Chapter 9. SolrCloud

In this chapter, we will learn about SolrCloud. We will look at the architecture of SolrCloud and understand the problems it addresses. We will look at how it can be used to address scalability issues. We will also set up SolrCloud along with a separate setup for central configuration management known as ZooKeeper. We will look at the advanced sharding options available with SolrCloud, memory management issues, and monitoring options. We will also evaluate SolrCloud as a NoSQL storage system.

The major topics that will be covered in this chapter are:

The SolrCloud architecture
Centralized configuration
Setting up SolrCloud
Distributed indexing and search
Advanced sharding with SolrCloud
Memory management
Monitoring
Using SolrCloud as a NoSQL database

The SolrCloud architecture

Scaling proceeds in two ways when it comes to handling large amounts of data, horizontally or vertically. Vertical scaling deals with the problems of handling large data by adding bigger and bigger machines. Suppose a single machine which has 4 GB of RAM and 4 CPU can handle a concurrency of 100 queries per second on a data size of say 8 GB. As the amount of data increases, the amount of processing required for serving the queries also increases. Therefore, if the data size goes to 16 GB, the query concurrency that the same machine can handle will be 75 queries instead of 100. For vertical scaling, we would replace the current 4 GB + 4 CPU machine with an 8 GB + 8 CPU machine, which should again be able to serve a concurrency of 100 queries per second on a data size of 16 GB. Horizontal scaling would mean that we add another machine of the same configuration 4 GB RAM + 4 CPU to the system and divide 16 GB of data into two parts of 8 GB each. Each machine now hosts 8 GB of data and can support a concurrency of 100 queries per second. That is, a combined concurrency of 200 queries per second is obtained.

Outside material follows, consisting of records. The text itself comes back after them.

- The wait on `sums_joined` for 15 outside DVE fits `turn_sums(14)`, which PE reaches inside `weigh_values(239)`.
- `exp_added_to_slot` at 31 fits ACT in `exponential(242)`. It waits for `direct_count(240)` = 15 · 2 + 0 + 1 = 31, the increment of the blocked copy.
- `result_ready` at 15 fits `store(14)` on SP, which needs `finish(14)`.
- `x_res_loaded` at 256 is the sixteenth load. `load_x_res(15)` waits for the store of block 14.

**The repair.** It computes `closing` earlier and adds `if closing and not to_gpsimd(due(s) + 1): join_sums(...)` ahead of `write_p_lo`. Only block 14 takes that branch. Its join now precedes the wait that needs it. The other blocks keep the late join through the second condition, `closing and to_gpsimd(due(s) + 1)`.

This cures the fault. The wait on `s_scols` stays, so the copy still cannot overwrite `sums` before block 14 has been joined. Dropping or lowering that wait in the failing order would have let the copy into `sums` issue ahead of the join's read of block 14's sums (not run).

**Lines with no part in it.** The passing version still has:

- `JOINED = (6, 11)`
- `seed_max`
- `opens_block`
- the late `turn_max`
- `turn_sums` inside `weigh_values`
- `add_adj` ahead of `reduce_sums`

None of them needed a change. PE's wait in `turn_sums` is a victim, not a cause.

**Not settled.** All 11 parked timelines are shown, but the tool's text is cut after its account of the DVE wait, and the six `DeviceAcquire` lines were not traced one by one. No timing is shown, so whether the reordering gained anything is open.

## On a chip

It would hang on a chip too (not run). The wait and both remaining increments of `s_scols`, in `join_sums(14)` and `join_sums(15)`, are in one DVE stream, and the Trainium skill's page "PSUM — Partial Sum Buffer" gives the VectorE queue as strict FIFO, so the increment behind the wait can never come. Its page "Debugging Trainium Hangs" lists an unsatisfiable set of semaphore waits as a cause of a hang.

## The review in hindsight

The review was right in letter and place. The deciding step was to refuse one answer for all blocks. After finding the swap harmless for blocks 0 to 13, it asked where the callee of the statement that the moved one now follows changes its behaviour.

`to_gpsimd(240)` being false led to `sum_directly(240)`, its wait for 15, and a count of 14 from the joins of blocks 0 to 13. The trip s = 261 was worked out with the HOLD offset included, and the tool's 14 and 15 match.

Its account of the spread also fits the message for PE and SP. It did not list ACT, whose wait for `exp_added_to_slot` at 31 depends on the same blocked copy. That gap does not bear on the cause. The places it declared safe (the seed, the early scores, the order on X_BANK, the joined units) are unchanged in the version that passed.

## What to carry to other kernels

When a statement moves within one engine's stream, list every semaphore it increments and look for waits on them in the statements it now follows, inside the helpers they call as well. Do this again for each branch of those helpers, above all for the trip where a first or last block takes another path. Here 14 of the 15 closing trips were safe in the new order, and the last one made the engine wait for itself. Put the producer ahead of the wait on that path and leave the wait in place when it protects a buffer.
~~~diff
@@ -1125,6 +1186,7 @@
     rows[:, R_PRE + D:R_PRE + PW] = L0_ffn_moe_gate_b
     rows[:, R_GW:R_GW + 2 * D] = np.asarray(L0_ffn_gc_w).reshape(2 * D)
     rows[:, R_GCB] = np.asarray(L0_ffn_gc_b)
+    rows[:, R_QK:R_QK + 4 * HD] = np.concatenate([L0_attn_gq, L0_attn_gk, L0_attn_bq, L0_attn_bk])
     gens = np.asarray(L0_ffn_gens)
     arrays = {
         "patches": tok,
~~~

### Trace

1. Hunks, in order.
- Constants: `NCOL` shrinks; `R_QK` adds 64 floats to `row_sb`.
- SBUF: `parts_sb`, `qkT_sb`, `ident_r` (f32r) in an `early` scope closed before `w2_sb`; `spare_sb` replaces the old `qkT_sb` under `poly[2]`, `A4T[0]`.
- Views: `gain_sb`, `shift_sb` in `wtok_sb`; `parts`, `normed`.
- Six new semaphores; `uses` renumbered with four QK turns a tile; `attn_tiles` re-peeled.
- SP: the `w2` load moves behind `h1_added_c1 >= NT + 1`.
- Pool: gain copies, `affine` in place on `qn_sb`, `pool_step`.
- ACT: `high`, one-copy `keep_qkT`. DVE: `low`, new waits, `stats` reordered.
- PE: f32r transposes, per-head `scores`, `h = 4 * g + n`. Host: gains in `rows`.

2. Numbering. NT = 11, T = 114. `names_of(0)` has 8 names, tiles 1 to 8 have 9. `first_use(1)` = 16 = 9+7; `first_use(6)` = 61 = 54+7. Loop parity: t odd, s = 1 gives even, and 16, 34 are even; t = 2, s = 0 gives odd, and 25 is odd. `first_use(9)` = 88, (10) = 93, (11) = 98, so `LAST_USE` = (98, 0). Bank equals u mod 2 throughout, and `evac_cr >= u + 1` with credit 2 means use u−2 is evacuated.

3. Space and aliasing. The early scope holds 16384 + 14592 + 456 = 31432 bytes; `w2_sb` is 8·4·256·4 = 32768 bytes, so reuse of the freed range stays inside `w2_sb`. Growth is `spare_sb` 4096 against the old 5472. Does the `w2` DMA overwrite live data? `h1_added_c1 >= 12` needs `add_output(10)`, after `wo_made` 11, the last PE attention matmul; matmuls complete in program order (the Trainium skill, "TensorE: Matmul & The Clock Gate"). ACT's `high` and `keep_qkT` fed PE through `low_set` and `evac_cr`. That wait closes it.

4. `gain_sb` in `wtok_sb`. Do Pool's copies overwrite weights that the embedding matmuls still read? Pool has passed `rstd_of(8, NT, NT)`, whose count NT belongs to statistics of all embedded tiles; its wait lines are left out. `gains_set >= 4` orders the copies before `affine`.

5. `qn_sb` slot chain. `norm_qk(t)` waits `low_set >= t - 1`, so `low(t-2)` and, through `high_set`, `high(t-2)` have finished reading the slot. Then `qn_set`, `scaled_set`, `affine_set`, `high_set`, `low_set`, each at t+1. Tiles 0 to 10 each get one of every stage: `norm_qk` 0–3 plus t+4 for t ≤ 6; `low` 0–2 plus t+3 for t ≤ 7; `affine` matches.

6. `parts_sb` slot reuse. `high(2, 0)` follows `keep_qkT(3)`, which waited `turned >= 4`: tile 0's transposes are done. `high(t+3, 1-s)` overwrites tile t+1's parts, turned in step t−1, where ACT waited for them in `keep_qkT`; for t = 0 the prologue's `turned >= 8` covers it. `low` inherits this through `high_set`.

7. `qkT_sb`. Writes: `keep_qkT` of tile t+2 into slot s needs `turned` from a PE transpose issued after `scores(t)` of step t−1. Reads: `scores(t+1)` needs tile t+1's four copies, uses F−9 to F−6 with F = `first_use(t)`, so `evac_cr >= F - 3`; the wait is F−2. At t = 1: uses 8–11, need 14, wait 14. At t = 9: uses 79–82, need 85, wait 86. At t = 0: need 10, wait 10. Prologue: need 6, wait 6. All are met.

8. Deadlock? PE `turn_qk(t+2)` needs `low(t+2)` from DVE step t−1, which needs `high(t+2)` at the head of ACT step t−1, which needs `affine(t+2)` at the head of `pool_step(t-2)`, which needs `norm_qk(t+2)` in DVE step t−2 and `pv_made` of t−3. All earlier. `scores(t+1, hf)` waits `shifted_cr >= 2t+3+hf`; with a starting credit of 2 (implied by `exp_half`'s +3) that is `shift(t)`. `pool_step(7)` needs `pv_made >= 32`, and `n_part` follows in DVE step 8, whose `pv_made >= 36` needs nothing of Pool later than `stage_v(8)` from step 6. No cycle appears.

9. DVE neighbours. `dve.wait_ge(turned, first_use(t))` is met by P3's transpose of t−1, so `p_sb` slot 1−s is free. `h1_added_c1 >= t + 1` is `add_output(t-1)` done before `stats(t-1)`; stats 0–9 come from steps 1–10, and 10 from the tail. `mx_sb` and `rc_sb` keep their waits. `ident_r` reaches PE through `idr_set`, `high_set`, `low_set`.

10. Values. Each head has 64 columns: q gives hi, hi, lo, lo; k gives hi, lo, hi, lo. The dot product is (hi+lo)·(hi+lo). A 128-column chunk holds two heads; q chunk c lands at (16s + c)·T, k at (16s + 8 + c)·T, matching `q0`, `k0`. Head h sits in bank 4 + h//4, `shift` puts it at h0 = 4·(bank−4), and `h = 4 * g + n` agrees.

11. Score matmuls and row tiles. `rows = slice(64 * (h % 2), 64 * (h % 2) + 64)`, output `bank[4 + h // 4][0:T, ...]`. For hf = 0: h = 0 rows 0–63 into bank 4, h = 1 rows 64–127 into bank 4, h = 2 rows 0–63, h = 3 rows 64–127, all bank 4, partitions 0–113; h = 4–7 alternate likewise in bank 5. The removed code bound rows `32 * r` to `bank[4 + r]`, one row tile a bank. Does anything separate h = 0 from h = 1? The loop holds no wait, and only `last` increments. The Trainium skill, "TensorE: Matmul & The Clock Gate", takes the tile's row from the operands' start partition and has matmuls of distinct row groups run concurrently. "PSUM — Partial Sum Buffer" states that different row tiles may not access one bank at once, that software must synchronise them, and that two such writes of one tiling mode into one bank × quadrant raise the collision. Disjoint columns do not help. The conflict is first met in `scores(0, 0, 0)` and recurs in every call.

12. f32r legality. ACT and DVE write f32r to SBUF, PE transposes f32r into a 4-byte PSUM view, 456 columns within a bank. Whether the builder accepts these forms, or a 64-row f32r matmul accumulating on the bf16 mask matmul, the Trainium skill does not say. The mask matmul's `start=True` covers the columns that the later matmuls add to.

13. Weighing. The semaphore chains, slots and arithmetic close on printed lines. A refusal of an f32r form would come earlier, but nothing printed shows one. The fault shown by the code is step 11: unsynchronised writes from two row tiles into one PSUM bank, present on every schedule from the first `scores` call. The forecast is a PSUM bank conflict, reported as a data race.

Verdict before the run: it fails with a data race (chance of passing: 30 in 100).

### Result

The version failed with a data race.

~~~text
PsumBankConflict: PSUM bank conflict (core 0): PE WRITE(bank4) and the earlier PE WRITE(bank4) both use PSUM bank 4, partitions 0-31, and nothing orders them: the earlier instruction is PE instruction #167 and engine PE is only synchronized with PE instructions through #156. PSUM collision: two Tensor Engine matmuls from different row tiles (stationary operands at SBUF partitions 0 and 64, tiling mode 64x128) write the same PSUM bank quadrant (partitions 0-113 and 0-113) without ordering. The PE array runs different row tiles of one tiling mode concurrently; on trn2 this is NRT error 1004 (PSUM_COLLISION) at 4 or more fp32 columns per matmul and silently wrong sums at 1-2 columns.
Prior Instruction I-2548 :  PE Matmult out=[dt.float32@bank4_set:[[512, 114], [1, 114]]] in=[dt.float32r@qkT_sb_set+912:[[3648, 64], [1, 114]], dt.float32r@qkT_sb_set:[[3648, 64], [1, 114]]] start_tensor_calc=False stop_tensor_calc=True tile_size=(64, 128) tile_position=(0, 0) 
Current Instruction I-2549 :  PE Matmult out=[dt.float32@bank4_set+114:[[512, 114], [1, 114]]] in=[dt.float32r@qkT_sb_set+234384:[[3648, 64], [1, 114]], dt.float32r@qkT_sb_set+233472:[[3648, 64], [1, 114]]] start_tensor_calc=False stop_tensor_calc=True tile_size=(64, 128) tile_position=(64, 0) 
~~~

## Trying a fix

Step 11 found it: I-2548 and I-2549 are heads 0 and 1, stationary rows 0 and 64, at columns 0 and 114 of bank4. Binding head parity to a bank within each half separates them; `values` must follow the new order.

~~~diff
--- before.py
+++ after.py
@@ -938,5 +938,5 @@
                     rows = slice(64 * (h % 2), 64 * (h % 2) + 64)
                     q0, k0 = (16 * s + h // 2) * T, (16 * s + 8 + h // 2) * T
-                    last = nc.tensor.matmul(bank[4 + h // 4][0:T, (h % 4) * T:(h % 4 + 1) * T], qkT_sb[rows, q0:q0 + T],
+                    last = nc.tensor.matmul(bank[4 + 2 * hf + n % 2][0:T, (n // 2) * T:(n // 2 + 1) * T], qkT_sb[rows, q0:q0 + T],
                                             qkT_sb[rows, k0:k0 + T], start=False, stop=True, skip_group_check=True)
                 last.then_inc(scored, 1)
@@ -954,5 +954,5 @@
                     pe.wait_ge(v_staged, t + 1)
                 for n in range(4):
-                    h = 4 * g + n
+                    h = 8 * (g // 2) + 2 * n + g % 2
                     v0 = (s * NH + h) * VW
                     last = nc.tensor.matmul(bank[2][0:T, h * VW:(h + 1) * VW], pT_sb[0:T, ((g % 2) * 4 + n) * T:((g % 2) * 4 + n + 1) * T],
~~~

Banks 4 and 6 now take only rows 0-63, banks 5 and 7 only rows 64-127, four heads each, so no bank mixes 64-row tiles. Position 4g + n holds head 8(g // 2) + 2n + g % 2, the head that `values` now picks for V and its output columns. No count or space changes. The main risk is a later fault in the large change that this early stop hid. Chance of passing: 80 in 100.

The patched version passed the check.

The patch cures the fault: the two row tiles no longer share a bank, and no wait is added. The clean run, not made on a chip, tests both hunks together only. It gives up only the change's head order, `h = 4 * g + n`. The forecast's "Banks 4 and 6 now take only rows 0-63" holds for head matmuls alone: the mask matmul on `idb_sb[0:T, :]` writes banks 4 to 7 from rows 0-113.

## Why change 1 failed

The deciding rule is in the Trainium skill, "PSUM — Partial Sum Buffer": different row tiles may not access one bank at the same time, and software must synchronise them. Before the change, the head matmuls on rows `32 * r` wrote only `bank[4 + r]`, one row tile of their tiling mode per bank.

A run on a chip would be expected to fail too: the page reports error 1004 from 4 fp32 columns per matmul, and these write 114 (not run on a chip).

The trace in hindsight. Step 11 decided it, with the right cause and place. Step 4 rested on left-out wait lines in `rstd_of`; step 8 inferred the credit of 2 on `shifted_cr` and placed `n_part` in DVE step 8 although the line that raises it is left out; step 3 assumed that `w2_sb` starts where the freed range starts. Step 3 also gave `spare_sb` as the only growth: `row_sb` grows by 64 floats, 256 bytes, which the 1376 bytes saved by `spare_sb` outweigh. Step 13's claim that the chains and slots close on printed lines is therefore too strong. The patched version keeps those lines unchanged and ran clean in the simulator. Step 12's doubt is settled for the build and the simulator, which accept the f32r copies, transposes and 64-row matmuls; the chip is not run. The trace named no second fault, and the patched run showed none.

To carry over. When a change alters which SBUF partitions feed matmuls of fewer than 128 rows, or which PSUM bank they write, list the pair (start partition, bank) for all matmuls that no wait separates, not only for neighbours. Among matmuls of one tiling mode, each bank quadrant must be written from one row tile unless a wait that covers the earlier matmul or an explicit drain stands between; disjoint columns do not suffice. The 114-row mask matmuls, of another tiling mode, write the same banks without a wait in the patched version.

There is a limit to which a system can be scaled vertically. The largest machine available on Amazon as of now has 32 vCPUs and 244 GB of RAM. While it may be possible to scale a system in a vertical fashion by adding more hardware, horizontal scaling is still preferable. Maybe a year down the line, Amazon will be able to offer 64 vCPUs with 488 GB of RAM. What if your data grows exponentially during the one-year period? The larger machine may not be able to satisfy your queries per second requirements. Horizontal scaling is cost-effective as it is possible to retain the existing hardware and add new instead of discarding the existing hardware for an upgraded or better machine. Horizontal scaling not only adds new machines providing additional computing power and memory, but it also provides additional storage. It can be made to act as a distributed system taking care of failover and high availability scenarios wherever required.

Scaling with Solr is as complex. It is possible to add hardware and scale a single Solr or a Solr setup in master-slave architecture in a vertical fashion. For vertical scaling, we will need to continually add more memory and increase the computing power and, if possible, move to SSD drives, which are expensive but a lot more efficient than normal drives. This will improve the disk IO multiple times. Since we need a master-slave architecture for high-availability and failover scenarios, we will need to retain at least two machines, one acting as the master and the other acting as a slave and replicating Solr index data from the master.

However, horizontal scaling is preferable. SolrCloud provides easy scaling in a horizontal fashion.

With SolrCloud, the complete index can be divided into shards and replicas. A shard is a part of the complete index. A replica is basically a Solr slave that reads data from the master and replicates it. A shard can have more than one replica. SolrCloud has the capability to set up a cluster of Solr servers that also provides fault tolerance and high availability in addition to distributed search and indexing.

SolrCloud offers a centralized configuration, automatic load balancing and failover for queries, and ZooKeeper integration for cluster coordination and configuration. ZooKeeper is a centralized service for maintaining configuration information for a distributed system. It is possible to have a cluster of ZooKeeper services providing high availability and failover. SolrCloud does not have a master node to allocate nodes, shards, and replicas. Instead, it uses ZooKeeper to manage these components.

With SolrCloud, we can add documents to our distributed index via any server in the cluster. The document is automatically routed to the proper shard in the cluster and indexed there. In case of a server or Solr instance going down, another shard will be elected as a leader. The searches are available near real time after indexing.

A full-scale SolrCloud setup is explained by the following architecture:

The SolrCloud architecture

The cloud consists of N shards, each of which can be on a different machine. Each shard can have n replicas, again on different machines. The configuration is managed by a separate cluster of ZooKeeper servers known as Zookeeper ensemble. The ZooKeeper ensemble will interact with each machine in SolrCloud, namely shard leaders and replicas.